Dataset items

___

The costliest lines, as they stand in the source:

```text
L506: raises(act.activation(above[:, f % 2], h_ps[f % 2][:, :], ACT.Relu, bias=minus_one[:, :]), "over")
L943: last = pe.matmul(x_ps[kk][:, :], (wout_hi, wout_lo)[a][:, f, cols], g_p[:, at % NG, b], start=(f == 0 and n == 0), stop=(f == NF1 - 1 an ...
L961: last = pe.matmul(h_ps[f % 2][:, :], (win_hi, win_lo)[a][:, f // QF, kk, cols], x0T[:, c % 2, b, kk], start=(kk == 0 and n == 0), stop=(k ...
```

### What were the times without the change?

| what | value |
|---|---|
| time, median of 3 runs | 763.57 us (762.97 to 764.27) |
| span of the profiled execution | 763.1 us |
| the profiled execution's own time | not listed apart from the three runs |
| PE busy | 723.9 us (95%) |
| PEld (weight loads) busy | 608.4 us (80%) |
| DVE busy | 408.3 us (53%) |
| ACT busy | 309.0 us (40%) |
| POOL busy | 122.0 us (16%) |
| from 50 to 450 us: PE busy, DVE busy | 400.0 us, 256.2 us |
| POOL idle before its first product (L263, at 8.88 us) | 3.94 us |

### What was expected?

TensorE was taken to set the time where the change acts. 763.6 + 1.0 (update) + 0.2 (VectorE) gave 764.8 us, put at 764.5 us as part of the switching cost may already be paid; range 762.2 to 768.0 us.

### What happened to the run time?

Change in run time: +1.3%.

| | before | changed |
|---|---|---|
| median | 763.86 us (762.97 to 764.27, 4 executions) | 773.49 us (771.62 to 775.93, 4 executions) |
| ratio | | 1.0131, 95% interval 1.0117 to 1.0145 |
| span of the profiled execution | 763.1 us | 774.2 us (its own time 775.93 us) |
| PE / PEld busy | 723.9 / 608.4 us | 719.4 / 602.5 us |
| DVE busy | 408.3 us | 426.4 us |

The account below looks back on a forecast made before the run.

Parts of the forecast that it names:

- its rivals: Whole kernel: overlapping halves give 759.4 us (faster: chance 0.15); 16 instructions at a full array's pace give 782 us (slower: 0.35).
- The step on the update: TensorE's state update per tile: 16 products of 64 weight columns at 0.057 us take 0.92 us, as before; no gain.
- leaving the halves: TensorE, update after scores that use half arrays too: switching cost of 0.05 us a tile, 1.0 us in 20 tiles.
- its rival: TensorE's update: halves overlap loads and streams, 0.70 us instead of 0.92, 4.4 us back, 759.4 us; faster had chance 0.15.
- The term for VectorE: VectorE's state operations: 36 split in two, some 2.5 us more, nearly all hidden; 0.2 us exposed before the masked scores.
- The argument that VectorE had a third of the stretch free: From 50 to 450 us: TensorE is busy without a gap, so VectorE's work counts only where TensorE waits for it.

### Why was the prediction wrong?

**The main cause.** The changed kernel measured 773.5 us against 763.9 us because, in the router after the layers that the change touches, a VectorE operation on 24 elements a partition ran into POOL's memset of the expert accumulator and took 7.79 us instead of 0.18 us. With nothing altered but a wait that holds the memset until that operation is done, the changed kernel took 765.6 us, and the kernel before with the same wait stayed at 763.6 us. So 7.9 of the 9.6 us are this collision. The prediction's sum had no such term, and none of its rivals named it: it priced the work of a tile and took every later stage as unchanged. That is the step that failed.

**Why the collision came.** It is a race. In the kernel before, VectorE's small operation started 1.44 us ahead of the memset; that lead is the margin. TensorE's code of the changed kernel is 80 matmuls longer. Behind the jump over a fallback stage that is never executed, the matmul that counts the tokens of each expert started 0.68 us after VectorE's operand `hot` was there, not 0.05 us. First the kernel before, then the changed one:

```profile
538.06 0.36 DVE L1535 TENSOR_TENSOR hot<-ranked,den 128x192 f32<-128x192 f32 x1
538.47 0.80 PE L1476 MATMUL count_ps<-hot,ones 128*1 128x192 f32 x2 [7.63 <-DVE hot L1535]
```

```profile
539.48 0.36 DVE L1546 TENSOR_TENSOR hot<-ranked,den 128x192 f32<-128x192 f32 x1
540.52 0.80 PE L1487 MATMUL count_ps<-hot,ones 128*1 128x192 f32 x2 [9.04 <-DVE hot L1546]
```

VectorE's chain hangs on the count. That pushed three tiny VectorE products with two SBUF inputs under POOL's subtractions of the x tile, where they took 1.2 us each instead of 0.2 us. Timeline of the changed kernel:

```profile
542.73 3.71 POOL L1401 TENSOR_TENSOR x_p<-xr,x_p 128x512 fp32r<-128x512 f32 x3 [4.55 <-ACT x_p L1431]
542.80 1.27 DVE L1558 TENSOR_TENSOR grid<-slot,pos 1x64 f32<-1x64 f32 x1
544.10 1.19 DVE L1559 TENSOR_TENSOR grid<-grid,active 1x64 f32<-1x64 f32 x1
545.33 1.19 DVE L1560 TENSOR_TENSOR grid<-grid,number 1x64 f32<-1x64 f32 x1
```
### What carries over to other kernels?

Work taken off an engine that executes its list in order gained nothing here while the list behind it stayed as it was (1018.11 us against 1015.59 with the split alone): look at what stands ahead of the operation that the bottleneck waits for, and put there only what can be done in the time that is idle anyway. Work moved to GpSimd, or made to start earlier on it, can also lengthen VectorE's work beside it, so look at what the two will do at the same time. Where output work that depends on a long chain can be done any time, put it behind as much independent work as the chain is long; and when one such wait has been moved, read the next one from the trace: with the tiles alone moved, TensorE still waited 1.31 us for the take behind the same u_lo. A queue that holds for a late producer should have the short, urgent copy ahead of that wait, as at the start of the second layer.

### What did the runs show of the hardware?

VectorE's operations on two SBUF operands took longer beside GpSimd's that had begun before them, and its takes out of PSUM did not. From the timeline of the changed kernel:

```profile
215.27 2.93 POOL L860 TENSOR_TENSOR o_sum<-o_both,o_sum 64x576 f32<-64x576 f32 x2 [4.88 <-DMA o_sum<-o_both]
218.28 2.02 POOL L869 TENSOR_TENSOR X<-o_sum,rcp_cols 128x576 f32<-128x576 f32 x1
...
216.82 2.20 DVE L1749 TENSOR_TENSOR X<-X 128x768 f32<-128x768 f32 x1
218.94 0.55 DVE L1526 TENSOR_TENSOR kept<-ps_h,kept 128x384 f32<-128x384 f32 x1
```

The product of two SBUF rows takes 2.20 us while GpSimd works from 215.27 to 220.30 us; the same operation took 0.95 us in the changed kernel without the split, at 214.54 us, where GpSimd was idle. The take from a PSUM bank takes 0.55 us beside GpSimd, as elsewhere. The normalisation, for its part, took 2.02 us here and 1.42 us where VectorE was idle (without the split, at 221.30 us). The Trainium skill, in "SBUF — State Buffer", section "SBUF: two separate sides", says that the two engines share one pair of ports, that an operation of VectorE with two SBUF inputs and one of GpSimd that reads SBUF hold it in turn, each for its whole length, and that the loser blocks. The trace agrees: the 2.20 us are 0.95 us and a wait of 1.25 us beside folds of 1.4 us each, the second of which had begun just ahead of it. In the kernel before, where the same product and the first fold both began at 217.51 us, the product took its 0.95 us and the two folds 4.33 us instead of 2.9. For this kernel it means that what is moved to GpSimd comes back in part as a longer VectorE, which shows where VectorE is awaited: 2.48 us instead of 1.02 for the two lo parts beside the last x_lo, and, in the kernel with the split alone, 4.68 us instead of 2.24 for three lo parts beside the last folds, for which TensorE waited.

___

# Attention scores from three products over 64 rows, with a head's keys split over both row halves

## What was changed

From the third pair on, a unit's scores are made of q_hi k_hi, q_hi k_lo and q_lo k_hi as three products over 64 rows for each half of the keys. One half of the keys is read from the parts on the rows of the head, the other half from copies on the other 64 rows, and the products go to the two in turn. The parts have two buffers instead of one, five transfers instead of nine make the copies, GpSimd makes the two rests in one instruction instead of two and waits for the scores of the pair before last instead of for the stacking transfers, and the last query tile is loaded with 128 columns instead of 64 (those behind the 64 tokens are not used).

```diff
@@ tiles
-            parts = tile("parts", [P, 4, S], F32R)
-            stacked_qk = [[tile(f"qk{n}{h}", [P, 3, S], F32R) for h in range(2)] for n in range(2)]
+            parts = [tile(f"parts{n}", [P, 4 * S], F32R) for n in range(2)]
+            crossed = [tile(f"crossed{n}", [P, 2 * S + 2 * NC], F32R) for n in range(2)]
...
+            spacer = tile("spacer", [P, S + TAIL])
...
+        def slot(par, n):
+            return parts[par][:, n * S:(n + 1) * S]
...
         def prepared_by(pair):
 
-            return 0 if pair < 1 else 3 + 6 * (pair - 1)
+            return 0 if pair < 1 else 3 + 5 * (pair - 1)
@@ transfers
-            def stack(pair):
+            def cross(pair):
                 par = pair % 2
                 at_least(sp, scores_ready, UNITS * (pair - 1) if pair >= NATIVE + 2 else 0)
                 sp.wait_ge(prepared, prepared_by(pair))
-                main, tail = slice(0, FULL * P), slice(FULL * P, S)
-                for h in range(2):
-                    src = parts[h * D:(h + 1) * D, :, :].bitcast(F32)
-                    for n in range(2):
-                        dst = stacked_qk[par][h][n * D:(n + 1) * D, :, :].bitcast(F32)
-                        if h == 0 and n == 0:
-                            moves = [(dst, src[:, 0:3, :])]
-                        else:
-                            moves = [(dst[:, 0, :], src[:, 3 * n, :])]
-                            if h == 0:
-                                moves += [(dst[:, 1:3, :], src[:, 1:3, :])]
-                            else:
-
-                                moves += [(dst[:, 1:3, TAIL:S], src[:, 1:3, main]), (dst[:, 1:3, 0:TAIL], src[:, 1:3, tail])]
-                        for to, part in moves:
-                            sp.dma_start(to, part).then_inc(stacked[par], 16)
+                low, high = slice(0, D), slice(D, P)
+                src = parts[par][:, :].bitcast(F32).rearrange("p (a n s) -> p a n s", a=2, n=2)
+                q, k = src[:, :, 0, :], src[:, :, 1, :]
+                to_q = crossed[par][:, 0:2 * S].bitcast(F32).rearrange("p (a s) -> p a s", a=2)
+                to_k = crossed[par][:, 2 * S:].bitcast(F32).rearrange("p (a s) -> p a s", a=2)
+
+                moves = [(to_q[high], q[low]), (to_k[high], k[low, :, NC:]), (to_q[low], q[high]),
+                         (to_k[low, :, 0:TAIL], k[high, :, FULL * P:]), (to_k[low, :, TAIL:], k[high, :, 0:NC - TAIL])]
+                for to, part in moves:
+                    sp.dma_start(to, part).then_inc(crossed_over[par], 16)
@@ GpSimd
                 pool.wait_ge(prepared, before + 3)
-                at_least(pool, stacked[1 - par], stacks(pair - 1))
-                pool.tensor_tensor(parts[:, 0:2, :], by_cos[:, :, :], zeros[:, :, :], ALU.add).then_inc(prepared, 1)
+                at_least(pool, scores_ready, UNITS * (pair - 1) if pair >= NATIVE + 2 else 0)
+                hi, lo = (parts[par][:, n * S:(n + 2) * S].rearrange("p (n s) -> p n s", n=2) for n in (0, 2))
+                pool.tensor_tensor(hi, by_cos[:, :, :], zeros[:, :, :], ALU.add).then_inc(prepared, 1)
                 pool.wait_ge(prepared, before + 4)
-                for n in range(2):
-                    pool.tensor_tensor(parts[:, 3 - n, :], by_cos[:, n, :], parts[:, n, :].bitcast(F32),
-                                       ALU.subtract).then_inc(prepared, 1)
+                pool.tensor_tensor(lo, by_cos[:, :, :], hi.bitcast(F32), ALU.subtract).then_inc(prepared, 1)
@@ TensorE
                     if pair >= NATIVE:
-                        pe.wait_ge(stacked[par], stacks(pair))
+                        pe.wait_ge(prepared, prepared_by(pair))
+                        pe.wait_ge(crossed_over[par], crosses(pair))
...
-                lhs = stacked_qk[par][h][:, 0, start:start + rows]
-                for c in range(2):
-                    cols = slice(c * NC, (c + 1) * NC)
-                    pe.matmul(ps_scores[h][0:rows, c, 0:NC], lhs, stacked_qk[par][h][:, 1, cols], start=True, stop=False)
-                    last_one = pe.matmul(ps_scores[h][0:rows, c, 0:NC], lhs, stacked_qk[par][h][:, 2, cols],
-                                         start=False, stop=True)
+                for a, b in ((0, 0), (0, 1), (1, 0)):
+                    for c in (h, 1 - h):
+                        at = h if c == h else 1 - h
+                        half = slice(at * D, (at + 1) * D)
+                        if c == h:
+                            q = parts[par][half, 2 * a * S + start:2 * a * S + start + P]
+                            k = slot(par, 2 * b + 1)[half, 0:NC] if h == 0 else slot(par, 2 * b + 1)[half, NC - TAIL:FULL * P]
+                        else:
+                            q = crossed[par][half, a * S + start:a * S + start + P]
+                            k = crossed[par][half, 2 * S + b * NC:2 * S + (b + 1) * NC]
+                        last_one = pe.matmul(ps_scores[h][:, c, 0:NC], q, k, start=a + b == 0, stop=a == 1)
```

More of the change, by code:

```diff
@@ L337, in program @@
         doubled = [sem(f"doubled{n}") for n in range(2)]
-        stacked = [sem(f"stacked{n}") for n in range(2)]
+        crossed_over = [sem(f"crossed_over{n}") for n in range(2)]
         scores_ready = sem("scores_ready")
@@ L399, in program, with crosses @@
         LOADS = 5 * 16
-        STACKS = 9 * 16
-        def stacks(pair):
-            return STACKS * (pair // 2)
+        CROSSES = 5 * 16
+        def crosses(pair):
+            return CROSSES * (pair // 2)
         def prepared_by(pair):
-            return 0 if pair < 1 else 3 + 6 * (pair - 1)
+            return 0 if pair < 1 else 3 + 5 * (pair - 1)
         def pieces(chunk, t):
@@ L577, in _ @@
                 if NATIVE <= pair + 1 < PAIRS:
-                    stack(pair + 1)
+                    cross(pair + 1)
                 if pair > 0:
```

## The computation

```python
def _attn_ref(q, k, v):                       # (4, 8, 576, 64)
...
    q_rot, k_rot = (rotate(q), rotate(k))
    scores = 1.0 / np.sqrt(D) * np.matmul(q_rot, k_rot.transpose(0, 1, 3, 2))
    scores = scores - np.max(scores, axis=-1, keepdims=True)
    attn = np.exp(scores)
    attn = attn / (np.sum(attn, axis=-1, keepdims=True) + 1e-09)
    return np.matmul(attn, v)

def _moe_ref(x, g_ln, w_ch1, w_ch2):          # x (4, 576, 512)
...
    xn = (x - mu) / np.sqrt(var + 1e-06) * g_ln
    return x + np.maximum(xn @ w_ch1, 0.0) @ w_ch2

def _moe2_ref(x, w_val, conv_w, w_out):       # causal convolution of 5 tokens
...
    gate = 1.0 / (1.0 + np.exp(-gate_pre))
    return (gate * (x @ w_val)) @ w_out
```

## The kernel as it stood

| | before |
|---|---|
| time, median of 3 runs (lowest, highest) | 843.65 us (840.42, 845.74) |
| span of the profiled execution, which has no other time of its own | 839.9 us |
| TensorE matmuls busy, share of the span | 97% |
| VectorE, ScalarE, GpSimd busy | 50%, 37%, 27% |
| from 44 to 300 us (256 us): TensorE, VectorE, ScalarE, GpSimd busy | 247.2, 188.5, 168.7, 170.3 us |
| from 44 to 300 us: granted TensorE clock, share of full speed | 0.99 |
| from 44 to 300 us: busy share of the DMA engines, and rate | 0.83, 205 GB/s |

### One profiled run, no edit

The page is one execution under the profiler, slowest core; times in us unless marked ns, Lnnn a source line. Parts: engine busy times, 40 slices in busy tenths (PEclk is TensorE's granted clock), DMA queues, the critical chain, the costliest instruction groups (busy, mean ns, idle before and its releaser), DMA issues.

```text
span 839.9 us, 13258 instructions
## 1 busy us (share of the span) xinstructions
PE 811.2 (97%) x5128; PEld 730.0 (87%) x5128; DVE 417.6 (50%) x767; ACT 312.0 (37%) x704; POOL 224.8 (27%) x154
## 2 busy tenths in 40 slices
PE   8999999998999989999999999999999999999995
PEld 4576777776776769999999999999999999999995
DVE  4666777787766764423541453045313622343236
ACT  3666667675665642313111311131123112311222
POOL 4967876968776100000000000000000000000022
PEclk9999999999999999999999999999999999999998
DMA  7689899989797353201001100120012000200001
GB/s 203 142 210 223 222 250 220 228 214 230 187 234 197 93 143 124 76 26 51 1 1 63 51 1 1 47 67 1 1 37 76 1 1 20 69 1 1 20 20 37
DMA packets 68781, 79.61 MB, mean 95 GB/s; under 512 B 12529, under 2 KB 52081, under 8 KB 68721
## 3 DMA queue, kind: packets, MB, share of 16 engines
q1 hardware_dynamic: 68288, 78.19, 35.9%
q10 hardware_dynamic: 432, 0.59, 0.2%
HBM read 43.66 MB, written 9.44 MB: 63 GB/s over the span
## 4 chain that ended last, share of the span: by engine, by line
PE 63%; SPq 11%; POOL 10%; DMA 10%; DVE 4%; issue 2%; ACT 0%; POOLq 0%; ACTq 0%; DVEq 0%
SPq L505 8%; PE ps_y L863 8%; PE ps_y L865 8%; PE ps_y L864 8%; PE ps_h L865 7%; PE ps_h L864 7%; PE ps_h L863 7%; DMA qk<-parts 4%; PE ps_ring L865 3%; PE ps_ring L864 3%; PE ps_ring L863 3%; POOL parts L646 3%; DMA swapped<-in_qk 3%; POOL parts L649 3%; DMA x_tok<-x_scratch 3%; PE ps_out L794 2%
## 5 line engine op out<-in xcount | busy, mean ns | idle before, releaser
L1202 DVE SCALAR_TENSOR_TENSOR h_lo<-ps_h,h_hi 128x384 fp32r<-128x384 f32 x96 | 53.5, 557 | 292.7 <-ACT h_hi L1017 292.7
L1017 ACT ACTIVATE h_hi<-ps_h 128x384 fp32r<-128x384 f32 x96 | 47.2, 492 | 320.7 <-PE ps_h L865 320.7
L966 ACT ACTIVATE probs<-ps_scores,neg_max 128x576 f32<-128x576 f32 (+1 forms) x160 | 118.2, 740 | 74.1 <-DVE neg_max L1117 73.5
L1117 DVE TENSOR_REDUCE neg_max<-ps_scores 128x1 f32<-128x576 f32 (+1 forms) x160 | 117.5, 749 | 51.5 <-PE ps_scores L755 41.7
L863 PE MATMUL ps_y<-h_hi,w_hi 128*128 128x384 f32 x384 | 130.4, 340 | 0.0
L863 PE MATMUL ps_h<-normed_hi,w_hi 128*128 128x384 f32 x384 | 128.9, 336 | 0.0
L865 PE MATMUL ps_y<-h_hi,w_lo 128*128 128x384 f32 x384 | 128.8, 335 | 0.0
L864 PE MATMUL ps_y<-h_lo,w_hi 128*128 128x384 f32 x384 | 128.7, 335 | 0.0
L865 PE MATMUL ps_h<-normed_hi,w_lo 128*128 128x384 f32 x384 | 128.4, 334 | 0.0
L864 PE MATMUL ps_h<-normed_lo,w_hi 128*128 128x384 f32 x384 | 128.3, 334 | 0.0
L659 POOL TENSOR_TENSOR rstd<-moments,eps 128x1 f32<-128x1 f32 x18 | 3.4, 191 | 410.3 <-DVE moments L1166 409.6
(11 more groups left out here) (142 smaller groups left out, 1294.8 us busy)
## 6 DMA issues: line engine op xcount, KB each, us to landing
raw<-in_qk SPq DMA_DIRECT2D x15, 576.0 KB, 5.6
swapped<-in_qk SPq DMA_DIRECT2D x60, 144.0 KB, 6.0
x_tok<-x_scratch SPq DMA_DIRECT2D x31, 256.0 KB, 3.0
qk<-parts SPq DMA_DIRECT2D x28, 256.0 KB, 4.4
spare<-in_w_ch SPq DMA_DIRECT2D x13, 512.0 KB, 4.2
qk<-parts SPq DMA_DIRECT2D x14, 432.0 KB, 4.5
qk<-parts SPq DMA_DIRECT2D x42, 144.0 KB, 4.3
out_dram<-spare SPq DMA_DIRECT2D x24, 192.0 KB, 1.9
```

___

▸ **Problem description**:
Above are the records; repeat exactly the lines from the one holding "The costliest lines, as" down to the one holding "122.0 us (16%) |", end lines included.

▸ **Exercise solution**:
The costliest lines, as they stand in the source:

```text
L506: raises(act.activation(above[:, f % 2], h_ps[f % 2][:, :], ACT.Relu, bias=minus_one[:, :]), "over")
L943: last = pe.matmul(x_ps[kk][:, :], (wout_hi, wout_lo)[a][:, f, cols], g_p[:, at % NG, b], start=(f == 0 and n == 0), stop=(f == NF1 - 1 an ...
L961: last = pe.matmul(h_ps[f % 2][:, :], (win_hi, win_lo)[a][:, f // QF, kk, cols], x0T[:, c % 2, b, kk], start=(kk == 0 and n == 0), stop=(k ...
```

### What were the times without the change?

| what | value |
|---|---|
| time, median of 3 runs | 763.57 us (762.97 to 764.27) |
| span of the profiled execution | 763.1 us |
| the profiled execution's own time | not listed apart from the three runs |
| PE busy | 723.9 us (95%) |
| PEld (weight loads) busy | 608.4 us (80%) |
| DVE busy | 408.3 us (53%) |
| ACT busy | 309.0 us (40%) |
| POOL busy | 122.0 us (16%) |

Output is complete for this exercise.